(Provided information Opens)
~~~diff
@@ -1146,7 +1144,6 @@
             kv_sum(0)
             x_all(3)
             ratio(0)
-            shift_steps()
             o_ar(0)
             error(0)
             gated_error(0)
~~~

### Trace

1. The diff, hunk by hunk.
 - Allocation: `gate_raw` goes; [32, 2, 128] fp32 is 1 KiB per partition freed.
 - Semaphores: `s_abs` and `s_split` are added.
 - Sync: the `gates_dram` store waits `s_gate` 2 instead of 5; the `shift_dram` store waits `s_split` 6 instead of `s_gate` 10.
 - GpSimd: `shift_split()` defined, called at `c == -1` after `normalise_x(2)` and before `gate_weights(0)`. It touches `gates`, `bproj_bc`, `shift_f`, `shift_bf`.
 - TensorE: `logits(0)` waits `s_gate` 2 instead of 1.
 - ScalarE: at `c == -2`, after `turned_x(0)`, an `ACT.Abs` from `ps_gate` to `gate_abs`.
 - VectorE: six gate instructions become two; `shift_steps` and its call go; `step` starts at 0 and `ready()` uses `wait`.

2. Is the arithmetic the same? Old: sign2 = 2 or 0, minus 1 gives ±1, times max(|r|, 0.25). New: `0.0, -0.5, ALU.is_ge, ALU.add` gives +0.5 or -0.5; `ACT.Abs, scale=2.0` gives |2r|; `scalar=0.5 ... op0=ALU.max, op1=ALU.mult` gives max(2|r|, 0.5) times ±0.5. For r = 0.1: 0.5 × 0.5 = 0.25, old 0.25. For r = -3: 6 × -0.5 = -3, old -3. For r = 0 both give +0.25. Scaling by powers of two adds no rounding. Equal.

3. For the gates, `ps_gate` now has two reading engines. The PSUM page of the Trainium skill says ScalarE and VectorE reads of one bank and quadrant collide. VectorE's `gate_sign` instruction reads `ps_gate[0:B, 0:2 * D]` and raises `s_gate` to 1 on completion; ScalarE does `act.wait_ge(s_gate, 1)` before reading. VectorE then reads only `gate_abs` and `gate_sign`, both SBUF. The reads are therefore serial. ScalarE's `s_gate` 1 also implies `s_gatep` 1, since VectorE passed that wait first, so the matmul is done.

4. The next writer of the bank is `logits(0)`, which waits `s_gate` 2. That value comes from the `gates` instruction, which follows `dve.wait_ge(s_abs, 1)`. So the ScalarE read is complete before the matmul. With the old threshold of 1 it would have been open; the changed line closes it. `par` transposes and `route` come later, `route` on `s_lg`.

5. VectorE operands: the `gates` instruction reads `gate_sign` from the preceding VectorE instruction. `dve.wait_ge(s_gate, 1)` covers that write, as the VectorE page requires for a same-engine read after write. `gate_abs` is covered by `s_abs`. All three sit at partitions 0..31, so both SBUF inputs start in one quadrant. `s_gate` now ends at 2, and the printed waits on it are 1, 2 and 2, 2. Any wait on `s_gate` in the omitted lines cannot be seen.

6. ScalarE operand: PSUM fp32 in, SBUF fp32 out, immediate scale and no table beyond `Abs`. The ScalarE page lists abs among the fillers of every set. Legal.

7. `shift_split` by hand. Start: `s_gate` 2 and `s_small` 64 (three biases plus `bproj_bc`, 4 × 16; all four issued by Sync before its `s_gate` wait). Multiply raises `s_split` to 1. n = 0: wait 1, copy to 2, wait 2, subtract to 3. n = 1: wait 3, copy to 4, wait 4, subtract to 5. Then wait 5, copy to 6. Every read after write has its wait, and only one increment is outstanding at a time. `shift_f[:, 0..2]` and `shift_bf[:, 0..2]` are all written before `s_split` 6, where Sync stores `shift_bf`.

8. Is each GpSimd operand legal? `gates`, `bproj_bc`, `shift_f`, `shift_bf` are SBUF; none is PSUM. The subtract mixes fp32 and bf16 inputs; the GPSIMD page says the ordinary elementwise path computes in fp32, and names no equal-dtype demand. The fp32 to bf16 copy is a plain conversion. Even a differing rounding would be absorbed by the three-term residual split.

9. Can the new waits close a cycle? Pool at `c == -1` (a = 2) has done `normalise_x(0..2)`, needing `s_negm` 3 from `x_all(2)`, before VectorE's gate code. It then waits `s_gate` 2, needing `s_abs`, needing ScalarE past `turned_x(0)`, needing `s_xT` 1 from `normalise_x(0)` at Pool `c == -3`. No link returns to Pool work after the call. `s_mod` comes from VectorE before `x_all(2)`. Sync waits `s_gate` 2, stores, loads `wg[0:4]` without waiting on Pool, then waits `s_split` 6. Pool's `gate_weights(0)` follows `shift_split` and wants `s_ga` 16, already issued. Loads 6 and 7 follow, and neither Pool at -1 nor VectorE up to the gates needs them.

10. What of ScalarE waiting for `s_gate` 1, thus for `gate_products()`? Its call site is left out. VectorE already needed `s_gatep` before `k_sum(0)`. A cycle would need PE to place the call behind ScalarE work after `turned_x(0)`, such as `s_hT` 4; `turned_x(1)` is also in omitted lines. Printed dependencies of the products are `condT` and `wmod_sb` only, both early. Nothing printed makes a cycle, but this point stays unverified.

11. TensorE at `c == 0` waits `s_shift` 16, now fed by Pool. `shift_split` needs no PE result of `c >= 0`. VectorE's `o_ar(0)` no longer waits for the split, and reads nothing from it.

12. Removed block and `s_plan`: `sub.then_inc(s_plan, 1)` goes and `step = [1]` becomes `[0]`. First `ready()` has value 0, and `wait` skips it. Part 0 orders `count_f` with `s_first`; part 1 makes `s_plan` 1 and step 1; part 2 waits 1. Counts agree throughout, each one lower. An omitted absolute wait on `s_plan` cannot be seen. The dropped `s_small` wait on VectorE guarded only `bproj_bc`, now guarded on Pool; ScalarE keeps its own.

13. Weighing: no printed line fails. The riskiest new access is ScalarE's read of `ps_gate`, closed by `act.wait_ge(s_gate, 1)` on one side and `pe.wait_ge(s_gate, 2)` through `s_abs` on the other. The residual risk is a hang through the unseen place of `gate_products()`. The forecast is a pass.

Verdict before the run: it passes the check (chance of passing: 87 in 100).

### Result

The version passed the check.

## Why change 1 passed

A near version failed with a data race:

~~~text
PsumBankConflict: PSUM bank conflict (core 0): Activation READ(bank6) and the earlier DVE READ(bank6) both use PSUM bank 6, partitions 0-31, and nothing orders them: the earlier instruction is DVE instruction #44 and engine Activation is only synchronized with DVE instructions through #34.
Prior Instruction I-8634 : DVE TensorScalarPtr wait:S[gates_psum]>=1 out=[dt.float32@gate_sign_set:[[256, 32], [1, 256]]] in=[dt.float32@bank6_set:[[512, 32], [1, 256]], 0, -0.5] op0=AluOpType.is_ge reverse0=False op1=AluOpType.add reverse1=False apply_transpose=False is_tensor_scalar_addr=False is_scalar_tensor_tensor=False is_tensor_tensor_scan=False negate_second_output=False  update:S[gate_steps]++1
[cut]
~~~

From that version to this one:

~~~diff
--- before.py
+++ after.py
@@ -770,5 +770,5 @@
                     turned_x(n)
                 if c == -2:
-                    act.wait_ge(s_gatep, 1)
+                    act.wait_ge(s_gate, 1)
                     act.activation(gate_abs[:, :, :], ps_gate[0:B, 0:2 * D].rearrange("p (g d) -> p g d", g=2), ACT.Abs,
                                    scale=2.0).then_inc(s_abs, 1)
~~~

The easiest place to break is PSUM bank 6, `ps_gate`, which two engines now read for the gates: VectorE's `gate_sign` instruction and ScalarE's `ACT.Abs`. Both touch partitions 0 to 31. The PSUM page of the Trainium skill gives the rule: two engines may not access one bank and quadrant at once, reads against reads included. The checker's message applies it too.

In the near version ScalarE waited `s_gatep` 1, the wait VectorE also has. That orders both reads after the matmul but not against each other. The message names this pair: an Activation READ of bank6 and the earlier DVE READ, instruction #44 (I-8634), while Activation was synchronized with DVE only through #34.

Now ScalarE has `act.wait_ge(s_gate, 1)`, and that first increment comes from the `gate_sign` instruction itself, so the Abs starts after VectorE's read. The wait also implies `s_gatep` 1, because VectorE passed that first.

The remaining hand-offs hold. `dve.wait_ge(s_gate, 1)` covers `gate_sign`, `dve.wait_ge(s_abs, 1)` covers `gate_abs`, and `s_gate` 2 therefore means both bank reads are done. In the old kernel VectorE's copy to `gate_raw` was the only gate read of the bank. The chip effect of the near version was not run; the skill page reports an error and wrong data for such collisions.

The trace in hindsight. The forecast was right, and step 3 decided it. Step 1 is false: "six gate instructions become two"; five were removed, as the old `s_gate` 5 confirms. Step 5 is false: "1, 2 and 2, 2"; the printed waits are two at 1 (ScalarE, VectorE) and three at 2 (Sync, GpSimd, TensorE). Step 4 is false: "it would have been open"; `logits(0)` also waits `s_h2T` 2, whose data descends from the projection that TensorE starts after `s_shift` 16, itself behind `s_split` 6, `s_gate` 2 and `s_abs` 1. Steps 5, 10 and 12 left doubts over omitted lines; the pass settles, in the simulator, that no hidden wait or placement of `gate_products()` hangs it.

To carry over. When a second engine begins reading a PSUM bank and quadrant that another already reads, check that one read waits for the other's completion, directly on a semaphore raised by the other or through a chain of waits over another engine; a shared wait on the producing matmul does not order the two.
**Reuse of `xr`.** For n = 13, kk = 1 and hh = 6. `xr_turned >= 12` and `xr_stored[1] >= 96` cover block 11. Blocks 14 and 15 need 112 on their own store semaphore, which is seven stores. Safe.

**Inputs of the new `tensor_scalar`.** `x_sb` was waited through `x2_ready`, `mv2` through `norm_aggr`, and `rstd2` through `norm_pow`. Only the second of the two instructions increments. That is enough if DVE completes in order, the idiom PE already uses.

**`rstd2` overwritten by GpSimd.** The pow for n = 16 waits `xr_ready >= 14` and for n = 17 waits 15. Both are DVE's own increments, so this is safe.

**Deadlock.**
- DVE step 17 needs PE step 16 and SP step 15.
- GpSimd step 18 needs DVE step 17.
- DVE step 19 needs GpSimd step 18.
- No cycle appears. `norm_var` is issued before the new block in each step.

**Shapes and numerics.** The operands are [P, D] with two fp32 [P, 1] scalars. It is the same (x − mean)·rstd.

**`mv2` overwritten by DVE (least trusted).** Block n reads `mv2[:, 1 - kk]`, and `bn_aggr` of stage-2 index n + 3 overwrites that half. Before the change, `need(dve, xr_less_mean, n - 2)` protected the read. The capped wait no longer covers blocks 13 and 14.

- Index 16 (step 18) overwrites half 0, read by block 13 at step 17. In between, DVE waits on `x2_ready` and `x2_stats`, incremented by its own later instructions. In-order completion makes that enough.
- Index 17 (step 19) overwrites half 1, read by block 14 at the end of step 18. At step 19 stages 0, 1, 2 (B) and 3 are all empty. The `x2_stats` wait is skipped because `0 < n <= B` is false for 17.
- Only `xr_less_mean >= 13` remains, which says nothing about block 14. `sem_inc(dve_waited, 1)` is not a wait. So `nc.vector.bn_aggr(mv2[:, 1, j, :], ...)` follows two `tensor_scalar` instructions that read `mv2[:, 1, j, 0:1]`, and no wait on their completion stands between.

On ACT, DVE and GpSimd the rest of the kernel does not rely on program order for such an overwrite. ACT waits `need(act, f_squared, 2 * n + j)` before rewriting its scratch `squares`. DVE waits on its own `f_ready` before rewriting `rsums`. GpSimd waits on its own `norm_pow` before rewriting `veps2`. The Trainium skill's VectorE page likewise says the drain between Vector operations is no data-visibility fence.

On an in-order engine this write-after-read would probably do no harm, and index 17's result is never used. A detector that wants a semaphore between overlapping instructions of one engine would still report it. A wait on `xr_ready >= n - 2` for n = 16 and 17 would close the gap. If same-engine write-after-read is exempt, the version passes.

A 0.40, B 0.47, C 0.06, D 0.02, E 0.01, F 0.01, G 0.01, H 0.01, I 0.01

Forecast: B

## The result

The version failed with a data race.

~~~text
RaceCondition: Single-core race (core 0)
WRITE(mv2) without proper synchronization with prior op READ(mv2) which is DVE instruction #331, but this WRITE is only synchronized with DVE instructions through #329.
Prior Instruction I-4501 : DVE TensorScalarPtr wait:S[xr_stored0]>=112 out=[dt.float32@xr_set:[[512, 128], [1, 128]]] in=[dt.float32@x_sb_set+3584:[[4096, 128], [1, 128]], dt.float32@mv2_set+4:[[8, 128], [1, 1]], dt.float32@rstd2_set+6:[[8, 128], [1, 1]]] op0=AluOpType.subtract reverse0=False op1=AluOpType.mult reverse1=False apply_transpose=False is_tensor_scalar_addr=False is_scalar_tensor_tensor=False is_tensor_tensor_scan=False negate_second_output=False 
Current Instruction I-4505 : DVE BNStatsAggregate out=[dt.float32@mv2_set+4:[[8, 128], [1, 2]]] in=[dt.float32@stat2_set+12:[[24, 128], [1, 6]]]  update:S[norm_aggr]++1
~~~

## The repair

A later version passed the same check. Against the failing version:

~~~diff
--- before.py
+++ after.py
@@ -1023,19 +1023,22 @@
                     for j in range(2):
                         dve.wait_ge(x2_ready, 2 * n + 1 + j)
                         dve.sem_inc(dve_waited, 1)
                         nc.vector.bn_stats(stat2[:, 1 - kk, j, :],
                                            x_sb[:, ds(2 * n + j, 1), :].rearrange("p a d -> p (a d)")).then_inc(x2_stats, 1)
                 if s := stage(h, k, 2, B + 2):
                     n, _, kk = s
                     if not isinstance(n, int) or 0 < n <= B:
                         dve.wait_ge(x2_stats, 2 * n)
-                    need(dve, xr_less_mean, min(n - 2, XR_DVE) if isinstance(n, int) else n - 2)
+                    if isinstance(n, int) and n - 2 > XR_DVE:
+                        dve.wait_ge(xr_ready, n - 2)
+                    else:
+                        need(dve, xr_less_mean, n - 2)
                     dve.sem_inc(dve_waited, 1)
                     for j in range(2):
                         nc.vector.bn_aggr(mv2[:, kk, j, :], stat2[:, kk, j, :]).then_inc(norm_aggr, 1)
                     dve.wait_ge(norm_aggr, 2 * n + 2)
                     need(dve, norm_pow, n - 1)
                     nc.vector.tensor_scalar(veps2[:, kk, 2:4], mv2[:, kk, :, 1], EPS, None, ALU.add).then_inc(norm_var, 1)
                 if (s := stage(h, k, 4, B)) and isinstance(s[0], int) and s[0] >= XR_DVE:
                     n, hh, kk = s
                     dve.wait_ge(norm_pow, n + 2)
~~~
(Provided information Closes)
» **What needs to be done**: Going back to the entries above, set down exactly the lines that begin at the one with "- ScalarE: at" and end at the one with "2. Is the arithmetic", both included, and nothing else.

» **Exercise result**:
 - ScalarE: at `c == -2`, after `turned_x(0)`, an `ACT.Abs` from `ps_gate` to `gate_abs`.
 - VectorE: six gate instructions become two; `shift_steps` and its call go; `step` starts at 0 and `ready()` uses `wait`.

2. Is the arithmetic the same? Old: sign2 = 2 or 0, minus 1 gives ±1, times max(|r|, 0.25). New: `0.0, -0.5, ALU.is_ge, ALU.add` gives +0.5 or -0.5; `ACT.Abs, scale=2.0` gives |2r|; `scalar=0.5 ... op0=ALU.max, op1=ALU.mult` gives max(2|r|, 0.5) times ±0.5. For r = 0.1: 0.5 × 0.5 = 0.25, old 0.25. For r = -3: 6 × -0.5 = -3, old -3. For r = 0 both give +0.25. Scaling by powers of two adds no rounding. Equal.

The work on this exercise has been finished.